From the top of a tower 100m in height a ball is dropped and at the same time another ball is projected vertically upwards from the ground with velocity of 25m/s. Find when and where the balls will meet? Take g = 9.8ms-2
Answers
Explanation:
Form the top of a tower 100 m in height a ball is dropped and at the same time another ball is projected vertically upwards from the ground with a velcoity of 25 ms^(-1). ... Hence, the two balls will meet after 4seconds at a distance 78.4m below the top
If the distance covered by ball 2 is 100 - x, then the distance covered by ball 1 will be x, Since the total hieght is 100m.
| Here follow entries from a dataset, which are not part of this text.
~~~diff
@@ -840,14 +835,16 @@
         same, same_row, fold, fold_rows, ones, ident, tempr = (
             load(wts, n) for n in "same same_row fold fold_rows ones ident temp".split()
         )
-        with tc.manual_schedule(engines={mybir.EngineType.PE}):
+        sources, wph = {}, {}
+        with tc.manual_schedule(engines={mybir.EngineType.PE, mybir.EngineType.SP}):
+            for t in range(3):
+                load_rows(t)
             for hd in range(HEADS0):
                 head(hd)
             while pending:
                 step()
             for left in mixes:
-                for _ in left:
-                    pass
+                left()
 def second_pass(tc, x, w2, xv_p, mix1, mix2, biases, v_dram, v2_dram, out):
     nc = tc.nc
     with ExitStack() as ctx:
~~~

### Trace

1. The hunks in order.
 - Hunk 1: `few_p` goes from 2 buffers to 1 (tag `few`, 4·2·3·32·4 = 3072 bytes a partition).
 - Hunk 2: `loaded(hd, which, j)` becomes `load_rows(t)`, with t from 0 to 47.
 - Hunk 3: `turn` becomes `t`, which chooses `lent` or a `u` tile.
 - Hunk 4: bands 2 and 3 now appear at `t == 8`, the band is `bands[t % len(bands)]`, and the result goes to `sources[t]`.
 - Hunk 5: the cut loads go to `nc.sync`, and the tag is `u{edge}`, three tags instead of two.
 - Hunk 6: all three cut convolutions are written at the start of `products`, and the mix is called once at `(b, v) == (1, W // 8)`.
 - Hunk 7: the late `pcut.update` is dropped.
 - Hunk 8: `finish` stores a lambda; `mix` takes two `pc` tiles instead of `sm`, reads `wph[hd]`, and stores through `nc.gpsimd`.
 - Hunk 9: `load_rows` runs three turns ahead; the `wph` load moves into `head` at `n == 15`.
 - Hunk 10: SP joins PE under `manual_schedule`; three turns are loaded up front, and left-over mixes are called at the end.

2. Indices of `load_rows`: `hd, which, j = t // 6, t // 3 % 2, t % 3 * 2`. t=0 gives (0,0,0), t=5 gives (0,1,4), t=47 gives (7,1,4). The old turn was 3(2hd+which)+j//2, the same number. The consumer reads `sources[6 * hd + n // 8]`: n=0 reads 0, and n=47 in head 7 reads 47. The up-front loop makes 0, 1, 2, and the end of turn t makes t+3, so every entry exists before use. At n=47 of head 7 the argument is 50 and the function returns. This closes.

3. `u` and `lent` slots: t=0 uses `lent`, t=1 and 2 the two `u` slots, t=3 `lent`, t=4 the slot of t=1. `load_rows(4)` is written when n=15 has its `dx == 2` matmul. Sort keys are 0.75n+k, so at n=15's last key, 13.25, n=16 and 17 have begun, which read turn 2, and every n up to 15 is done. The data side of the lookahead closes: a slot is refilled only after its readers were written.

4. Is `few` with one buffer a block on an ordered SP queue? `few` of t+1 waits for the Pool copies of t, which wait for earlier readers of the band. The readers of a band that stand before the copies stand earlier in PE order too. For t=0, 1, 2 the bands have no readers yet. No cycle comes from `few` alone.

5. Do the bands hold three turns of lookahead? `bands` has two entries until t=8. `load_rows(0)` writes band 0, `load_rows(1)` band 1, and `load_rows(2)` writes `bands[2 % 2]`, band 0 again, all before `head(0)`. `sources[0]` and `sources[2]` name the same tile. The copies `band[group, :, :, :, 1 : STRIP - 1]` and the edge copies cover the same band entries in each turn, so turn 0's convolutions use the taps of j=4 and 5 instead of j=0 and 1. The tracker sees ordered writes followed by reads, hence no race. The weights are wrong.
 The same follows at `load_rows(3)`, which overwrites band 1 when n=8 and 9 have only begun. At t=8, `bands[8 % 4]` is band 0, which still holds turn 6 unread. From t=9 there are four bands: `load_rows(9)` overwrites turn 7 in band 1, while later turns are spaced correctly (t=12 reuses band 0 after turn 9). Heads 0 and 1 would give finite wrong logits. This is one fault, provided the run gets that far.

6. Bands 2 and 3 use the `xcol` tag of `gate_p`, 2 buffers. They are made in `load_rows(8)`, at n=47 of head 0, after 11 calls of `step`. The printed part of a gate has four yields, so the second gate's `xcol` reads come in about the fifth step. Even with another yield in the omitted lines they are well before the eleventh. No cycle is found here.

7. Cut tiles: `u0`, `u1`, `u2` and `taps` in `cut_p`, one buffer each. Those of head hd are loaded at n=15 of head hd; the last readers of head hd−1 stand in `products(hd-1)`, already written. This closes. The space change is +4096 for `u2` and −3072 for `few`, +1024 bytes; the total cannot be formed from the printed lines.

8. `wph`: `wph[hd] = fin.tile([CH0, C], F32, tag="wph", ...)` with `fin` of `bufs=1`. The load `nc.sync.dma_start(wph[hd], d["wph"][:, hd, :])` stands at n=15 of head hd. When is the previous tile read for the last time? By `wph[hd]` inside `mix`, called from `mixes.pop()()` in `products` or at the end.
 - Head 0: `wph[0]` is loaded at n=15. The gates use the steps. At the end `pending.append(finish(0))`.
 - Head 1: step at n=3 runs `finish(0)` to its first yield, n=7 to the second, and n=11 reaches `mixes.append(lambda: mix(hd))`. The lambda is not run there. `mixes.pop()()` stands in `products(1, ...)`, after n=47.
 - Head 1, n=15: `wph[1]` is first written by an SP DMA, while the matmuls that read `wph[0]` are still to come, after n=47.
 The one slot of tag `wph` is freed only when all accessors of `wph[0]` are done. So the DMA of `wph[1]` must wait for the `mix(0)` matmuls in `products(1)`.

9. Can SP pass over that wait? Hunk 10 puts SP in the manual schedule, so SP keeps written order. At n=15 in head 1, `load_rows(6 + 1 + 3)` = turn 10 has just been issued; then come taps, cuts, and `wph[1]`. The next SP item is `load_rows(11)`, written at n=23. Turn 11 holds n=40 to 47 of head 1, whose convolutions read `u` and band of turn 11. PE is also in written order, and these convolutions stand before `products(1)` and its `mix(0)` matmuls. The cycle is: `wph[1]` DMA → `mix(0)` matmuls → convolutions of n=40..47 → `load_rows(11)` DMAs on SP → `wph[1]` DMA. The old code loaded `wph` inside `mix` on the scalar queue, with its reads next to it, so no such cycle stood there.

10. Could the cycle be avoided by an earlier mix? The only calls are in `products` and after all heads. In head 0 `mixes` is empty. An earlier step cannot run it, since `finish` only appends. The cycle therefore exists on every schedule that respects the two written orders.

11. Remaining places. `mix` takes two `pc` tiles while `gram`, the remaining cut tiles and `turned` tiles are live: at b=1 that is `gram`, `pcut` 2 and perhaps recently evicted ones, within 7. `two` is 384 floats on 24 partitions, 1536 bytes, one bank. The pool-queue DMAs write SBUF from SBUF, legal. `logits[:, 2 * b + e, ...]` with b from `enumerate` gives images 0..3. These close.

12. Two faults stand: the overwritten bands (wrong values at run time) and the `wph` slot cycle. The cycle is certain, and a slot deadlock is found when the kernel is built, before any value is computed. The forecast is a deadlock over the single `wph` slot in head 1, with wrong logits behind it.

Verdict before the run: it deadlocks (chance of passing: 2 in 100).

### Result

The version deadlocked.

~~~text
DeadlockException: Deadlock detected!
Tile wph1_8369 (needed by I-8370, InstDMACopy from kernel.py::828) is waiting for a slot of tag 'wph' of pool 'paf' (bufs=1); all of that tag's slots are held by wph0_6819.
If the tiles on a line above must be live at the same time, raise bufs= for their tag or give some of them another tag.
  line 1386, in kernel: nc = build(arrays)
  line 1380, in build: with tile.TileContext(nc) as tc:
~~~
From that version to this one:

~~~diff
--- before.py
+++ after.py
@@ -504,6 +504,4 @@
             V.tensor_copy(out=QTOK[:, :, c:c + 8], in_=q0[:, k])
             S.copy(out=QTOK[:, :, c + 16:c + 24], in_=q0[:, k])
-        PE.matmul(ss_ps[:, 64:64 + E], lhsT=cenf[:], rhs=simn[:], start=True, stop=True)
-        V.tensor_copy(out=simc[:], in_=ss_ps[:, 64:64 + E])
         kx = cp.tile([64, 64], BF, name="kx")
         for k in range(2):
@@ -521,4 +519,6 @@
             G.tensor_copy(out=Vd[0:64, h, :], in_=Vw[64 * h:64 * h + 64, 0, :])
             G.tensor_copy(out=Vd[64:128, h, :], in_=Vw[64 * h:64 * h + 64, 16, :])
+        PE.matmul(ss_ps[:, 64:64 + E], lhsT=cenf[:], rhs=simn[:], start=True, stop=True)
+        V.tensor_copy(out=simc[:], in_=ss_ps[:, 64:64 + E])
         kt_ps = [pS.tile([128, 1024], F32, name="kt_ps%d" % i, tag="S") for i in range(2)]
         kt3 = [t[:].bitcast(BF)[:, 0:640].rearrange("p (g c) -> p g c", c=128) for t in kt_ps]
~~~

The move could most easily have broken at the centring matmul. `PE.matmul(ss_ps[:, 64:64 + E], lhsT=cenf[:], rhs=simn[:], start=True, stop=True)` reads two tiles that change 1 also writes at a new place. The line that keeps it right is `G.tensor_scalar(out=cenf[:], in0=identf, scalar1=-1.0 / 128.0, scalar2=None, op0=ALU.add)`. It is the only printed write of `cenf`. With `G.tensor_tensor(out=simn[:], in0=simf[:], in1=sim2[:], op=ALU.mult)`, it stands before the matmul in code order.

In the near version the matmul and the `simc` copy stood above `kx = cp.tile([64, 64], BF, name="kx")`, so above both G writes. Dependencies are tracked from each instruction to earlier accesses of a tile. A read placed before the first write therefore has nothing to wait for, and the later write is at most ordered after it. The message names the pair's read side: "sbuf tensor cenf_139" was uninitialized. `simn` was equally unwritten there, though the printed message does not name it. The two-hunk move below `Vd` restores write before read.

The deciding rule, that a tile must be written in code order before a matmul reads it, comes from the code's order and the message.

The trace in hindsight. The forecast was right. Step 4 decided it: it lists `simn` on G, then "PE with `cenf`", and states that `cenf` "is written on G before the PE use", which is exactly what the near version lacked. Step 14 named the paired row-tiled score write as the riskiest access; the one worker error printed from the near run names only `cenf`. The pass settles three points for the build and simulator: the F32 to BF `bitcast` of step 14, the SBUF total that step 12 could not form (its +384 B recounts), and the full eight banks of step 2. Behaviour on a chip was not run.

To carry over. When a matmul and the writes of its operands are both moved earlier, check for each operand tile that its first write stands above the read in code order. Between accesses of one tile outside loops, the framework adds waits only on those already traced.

Since acceleration is constant, Therefore we can apply equations of motion for both balls (considering Positive Downwards).
For ball 1:
Initial velocity, u = 0
Acceleration, a = g = 10 m/s
Displacement, s = x
Now, s = ut + 1/2[at^2]
=> x = 0* t + 1/2 * 10 * t^2
=> x = 5t^2 ----eq 1
For ball 2:
Initial velocity, u = -25m/s (v is upwards so its -ve, By sign convention)
Acceleration, a = g = -10 m/s ( ball is going upwards so its -ve, By sign convention)
Displacement, s = -(100 - x) = x - 100
Now, s = ut + 1/2[at^2]
=> x - 100 = (-25)* t + 1/2 * (-10) * t^2
=> x - 100 = (-25)* t + 1/2 * (-10) * t^2
=> x = -25t - 5t^2 + 100 ----eq 2
Now from equation (1) and (2), we get,
-25 t - 5t^2 + 100 = 5t^2
=> 25t = 100
=> t = 4 seconds
Now, x = 5t^2 ---- from eq 1
(Putting value of t = 4s)
x = 5 * 4^2
x = 16 * 5
x = 80 meter
Hence, the balls will meet at (100 - 80) = 20m above the ground after 4 seconds.